十二運【建禄】――自立のエネルギー
建禄(けんろく)は、日干が自分と同じ五行の支の上に立つ運です。「禄」は俸禄、つまり自分で得る糧を意味します。十二運のなかでも、実力がそのまま形になる位置です。
人生に例えると
建禄は、社会に出て初めて自分の力で立つ瞬間です。
学びを終え、仕事を持ち、自分の足で歩き始める。依存から独立へ、他者の力を借りずに自分の道を切り拓いていく――そういう自立と実力のエネルギーを持った運です。
キーワード
自立・実力・安定・独立・誠実・堅実
エネルギーの性質
建禄は、自分の力を信じて歩む、堅実なエネルギーです。
実力をコツコツと積み上げ、着実に前へ進む力があります。派手さよりも誠実さを大切にし、地道な努力を厭わない。その堅実さが、長い時間をかけて周囲からの信頼につながっていきます。
自立心が強く、人に頼ることへの抵抗を感じやすい面もあります。
自分の力を頼りに立ち続ける――それが建禄のエネルギーです。
十二運のなかでの位置
十二運は、長生・沐浴・冠帯・建禄・帝旺(力を増していく前半)、衰・病・死・墓・絶(力を手放していく後半)、胎・養(次へ向けた準備)という流れで巡ります。
建禄は前半の四番目。帝旺のひとつ手前で、力が充実しながらも、まだ過剰になっていない段階です。十二運のなかでもっとも扱いやすい運とされます。
四柱のどこにあるか
年柱(幼少期・先祖・父親)――家に地力があり、堅実な環境で育ちやすい柱です。
月柱(青年期・家庭・仕事・才能)――十二運でもっとも重く見る柱です。ここに建禄があると、実力で身を立てる形になります。組織でも独立でも、自分の腕が評価につながりやすい配置です。

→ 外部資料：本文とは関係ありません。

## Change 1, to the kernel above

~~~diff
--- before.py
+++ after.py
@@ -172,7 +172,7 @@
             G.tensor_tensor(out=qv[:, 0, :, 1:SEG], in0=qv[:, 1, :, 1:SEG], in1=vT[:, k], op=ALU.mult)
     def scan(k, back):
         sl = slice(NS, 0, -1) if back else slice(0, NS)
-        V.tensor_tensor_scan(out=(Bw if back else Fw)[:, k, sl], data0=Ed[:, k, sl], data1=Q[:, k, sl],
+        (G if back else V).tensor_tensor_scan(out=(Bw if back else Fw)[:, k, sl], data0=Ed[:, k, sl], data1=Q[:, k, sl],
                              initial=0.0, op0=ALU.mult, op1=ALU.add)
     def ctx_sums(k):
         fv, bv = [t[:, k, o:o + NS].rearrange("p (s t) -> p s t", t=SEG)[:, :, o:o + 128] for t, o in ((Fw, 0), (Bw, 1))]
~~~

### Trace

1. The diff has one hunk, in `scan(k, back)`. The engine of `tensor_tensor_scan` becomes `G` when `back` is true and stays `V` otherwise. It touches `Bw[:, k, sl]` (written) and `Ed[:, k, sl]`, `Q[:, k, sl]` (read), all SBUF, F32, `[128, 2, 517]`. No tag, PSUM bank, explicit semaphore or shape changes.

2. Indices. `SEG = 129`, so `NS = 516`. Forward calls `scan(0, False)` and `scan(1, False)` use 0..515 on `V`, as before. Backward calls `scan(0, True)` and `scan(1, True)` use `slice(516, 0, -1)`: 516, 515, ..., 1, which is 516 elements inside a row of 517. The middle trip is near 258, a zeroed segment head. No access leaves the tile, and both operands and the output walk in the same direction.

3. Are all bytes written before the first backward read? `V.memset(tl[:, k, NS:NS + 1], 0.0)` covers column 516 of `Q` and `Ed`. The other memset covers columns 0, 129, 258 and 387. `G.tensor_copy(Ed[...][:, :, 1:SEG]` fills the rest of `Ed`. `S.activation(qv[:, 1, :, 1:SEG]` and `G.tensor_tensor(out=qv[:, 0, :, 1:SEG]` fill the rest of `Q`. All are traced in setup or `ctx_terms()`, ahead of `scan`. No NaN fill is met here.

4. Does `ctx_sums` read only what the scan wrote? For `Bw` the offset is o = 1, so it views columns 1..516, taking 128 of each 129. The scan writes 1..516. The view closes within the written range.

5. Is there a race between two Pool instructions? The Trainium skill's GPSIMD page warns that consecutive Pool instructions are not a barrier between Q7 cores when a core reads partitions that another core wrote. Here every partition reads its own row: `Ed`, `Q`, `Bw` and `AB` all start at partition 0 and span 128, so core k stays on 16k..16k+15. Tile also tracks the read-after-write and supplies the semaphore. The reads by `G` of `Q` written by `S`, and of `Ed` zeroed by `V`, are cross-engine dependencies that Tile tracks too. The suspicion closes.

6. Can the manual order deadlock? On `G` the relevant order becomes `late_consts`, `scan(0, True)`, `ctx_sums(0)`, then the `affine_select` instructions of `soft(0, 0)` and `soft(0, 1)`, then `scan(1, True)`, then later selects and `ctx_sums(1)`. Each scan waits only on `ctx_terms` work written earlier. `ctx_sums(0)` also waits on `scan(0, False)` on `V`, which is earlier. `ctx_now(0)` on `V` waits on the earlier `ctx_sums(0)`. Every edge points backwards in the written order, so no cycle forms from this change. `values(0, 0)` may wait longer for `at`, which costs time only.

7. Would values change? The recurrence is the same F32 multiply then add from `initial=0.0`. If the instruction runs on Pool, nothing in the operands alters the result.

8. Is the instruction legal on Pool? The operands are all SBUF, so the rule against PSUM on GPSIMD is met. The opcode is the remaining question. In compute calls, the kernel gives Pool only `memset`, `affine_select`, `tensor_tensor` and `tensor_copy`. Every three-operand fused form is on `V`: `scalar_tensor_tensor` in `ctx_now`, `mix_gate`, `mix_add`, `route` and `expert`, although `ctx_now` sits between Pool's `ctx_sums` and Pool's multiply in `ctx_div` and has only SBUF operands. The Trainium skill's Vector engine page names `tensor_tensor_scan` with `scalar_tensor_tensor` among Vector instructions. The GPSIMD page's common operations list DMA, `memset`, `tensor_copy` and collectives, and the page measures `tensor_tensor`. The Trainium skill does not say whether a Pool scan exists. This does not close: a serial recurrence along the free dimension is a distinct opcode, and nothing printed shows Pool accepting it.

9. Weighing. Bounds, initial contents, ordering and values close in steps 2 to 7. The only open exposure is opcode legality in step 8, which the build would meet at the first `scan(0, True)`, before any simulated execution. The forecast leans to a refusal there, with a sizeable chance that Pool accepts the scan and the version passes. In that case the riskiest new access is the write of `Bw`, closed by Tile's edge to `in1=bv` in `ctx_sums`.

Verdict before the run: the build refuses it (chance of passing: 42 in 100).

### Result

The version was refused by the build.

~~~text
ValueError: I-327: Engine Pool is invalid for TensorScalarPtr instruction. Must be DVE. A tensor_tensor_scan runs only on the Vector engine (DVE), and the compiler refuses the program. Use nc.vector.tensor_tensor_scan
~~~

日柱(自分・配偶者・健康)――本人の自立心がもっとも強く出る柱です。人に頼るのが苦手で、抱え込みやすい面もあります。
時柱(晩年・子・部下)――晩年まで働き続けられる柱です。子や部下が自立した人になりやすいとされます。
運の巡りで出会うとき
大運や年運で建禄が巡る時期は、自分の力が正当に働く時期です。独立・転職・責任ある役目など、自分で立つ動きと縁があります。
古典では、建禄の柱の支が行運と冲になるとき、独立などの吉事につながるとされます。動きたくなったら、無理に抑えないほうがよい時期です。
日柱が建禄になる日
六十干支のうち、日柱が建禄になるのは次の4日だけです。
甲寅・乙卯・庚申・辛酉
十二運のなかでも該当日がもっとも少ない運のひとつで、しかもこの4日はいずれも子丑空亡にあたります。日柱に建禄を持つ人は、実力と空亡という二つの性質を併せ持つことになります。